[Provided material Boundary: Start]

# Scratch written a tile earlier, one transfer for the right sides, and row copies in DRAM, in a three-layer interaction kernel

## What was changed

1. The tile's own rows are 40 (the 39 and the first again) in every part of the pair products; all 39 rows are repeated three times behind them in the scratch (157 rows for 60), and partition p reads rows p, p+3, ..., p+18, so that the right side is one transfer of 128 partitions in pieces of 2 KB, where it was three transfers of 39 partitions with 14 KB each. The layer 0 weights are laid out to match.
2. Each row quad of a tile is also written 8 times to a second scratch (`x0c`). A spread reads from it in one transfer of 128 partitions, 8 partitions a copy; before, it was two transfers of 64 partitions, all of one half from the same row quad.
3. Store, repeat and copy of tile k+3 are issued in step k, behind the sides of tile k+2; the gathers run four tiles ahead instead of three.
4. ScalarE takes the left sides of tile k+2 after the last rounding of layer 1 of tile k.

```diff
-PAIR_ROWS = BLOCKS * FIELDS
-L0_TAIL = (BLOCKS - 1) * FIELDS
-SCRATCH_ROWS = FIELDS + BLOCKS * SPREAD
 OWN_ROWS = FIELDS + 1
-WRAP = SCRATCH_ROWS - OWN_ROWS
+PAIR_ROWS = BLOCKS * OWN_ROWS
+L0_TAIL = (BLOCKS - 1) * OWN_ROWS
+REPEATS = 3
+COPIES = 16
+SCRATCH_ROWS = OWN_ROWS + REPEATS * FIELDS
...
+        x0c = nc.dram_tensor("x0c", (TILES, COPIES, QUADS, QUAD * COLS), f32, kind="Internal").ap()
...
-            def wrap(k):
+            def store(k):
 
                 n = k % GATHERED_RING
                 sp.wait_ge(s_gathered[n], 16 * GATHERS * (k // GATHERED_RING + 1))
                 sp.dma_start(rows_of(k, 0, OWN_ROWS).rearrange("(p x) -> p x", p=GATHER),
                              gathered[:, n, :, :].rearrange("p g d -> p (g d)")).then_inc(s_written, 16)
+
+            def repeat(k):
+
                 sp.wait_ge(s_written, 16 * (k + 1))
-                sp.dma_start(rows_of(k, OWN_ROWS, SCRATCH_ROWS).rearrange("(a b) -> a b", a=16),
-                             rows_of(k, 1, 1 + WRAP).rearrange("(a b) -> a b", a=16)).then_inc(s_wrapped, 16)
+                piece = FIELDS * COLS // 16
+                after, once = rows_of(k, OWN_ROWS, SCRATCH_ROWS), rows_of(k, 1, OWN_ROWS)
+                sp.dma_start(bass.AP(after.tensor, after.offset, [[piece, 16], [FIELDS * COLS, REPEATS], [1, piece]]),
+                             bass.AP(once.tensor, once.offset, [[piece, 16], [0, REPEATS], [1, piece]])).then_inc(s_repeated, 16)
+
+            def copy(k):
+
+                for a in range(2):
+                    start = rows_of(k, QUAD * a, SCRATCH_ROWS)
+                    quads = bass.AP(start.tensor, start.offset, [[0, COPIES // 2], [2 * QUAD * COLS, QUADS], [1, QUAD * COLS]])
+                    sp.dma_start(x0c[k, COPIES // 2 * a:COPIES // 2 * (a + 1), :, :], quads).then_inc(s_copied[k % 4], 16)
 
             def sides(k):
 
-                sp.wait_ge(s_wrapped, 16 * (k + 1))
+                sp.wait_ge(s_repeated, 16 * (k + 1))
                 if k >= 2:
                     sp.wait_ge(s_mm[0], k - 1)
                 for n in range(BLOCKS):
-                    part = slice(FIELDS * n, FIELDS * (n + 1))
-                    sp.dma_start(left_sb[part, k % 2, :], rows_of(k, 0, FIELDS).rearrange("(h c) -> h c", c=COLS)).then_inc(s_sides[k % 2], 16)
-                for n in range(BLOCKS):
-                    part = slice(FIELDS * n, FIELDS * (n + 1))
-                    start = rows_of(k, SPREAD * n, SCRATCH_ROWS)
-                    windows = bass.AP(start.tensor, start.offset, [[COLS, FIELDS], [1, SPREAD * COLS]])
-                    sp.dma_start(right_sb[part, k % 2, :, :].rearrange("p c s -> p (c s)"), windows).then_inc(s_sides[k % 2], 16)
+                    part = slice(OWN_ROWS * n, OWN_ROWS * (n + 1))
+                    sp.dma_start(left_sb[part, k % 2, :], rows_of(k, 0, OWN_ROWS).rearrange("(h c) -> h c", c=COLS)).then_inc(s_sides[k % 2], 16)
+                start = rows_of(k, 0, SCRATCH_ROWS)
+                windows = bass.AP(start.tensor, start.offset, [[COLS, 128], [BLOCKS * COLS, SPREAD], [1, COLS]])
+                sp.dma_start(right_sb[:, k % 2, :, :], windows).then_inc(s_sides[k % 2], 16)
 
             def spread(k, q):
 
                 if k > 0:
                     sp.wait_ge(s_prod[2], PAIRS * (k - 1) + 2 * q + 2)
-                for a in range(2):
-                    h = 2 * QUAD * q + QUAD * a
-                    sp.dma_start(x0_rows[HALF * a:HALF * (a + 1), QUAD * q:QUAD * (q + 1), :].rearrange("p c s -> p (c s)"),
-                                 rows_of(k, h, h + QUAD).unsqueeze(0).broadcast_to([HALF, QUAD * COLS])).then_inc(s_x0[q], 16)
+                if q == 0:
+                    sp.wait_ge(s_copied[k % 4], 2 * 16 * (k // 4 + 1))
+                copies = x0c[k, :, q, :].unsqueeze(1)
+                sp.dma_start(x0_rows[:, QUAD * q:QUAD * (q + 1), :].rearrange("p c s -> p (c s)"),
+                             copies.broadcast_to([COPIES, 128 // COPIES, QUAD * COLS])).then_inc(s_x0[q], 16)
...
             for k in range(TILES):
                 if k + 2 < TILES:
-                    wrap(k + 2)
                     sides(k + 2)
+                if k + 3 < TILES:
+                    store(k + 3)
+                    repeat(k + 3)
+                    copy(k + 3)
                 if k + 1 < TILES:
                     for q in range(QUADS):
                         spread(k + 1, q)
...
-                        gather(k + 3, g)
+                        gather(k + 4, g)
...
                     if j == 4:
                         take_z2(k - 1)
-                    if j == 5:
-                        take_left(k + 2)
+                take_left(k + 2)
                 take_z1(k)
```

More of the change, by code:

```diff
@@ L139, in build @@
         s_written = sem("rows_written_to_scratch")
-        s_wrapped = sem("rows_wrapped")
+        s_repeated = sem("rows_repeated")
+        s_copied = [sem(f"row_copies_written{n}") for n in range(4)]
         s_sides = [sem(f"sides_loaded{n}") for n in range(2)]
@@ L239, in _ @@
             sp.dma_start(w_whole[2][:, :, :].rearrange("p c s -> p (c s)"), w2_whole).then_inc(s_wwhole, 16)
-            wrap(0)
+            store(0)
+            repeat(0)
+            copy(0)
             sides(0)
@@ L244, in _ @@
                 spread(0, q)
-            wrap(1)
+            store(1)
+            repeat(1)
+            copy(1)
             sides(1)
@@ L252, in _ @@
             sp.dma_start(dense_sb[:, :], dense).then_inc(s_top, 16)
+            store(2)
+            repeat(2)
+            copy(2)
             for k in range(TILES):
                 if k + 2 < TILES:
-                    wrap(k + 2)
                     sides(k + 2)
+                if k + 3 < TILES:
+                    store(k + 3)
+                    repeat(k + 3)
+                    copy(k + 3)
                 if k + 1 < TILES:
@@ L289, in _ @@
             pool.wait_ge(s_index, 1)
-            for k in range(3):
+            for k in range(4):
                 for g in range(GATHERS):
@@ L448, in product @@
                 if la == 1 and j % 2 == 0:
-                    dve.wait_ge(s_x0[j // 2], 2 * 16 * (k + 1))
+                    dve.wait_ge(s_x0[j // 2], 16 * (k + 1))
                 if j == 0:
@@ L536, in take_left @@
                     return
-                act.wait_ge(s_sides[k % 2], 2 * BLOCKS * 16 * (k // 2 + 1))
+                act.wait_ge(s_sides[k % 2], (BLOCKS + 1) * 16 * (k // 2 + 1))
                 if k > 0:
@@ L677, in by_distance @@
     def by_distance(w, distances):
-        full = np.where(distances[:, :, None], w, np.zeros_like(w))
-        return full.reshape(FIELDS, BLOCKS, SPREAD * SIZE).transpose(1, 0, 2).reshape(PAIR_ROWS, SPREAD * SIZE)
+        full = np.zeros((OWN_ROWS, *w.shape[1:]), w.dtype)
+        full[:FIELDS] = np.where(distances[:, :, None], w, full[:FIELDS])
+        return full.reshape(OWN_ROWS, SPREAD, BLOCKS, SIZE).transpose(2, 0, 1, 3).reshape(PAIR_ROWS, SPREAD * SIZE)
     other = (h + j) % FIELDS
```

[Provided material Boundary: End]
[Provided material Boundary: Start]

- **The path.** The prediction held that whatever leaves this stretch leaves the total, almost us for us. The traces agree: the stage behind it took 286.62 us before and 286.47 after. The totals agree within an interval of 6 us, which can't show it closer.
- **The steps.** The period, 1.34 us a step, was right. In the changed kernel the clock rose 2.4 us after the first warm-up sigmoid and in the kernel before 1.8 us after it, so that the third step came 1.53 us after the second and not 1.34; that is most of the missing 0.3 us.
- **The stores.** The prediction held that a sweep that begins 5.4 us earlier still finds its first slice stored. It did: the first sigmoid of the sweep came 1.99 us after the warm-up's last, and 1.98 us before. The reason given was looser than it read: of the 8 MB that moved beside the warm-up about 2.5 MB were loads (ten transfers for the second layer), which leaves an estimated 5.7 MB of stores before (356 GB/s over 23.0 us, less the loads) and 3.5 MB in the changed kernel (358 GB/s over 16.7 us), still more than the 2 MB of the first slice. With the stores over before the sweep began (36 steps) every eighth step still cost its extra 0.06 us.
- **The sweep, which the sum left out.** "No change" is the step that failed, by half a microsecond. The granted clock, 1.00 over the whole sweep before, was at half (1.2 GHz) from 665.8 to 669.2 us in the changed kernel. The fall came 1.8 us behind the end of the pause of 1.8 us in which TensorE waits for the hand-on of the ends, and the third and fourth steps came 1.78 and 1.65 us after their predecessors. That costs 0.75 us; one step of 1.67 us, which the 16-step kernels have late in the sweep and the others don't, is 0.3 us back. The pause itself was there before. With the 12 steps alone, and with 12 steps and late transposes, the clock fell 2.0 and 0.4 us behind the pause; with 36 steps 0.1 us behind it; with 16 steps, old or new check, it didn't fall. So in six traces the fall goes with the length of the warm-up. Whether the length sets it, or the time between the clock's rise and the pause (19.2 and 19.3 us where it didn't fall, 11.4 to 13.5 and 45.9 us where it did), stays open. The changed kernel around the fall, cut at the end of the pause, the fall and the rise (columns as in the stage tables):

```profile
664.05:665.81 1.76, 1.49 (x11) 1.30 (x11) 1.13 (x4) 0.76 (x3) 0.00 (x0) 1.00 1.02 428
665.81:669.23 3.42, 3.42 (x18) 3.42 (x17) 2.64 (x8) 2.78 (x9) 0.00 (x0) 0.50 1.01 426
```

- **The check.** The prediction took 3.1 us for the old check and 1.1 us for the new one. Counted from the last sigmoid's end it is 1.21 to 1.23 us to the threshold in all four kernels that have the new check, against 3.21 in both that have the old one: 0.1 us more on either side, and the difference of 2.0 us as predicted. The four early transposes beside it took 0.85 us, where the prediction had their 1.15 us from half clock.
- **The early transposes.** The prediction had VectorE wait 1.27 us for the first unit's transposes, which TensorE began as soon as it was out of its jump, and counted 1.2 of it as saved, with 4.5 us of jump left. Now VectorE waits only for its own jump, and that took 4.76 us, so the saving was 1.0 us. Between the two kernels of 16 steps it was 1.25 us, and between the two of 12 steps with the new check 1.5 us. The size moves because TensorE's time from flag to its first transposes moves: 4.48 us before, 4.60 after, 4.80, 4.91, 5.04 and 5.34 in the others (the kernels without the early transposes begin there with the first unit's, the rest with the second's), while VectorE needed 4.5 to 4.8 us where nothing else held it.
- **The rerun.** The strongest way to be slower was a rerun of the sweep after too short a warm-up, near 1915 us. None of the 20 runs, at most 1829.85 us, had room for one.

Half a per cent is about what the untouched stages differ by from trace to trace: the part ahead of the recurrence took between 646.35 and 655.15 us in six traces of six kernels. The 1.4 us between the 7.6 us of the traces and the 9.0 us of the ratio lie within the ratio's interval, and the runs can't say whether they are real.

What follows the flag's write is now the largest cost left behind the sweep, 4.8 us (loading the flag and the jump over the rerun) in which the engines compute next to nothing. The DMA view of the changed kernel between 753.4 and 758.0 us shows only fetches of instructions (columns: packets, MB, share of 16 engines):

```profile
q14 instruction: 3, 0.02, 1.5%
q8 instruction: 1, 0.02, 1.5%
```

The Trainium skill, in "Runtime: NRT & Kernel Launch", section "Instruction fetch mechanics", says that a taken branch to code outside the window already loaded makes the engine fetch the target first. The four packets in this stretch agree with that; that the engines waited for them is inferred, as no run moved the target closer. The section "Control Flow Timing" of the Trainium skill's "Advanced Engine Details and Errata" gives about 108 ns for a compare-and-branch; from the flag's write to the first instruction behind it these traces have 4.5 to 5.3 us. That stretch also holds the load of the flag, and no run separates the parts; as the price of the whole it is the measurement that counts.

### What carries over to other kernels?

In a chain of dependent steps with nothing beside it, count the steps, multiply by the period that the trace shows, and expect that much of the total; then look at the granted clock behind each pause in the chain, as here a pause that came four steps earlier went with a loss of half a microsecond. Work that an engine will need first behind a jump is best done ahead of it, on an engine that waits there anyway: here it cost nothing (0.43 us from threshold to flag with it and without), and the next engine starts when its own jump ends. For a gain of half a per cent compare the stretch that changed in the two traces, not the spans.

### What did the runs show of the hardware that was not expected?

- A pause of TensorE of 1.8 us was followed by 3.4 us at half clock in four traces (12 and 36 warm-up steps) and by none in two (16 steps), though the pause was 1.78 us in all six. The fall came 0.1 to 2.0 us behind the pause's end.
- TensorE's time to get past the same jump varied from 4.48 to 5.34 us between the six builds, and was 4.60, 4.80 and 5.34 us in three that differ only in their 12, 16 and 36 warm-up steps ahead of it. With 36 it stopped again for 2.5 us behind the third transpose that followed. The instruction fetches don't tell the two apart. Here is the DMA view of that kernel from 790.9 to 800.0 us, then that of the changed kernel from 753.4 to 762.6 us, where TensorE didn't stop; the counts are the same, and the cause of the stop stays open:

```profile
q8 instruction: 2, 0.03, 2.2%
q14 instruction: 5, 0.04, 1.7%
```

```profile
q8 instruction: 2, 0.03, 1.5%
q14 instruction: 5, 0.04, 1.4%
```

[Provided material Boundary: End]

Work item
Return only the lines between the one holding "# Scratch written" and the one holding "1. The tile's", inclusive, exactly as they appear above.

Exercise answer
# Scratch written a tile earlier, one transfer for the right sides, and row copies in DRAM, in a three-layer interaction kernel

## What was changed

1. The tile's own rows are 40 (the 39 and the first again) in every part of the pair products; all 39 rows are repeated three times behind them in the scratch (157 rows for 60), and partition p reads rows p, p+3, ..., p+18, so that the right side is one transfer of 128 partitions in pieces of 2 KB, where it was three transfers of 39 partitions with 14 KB each. The layer 0 weights are laid out to match.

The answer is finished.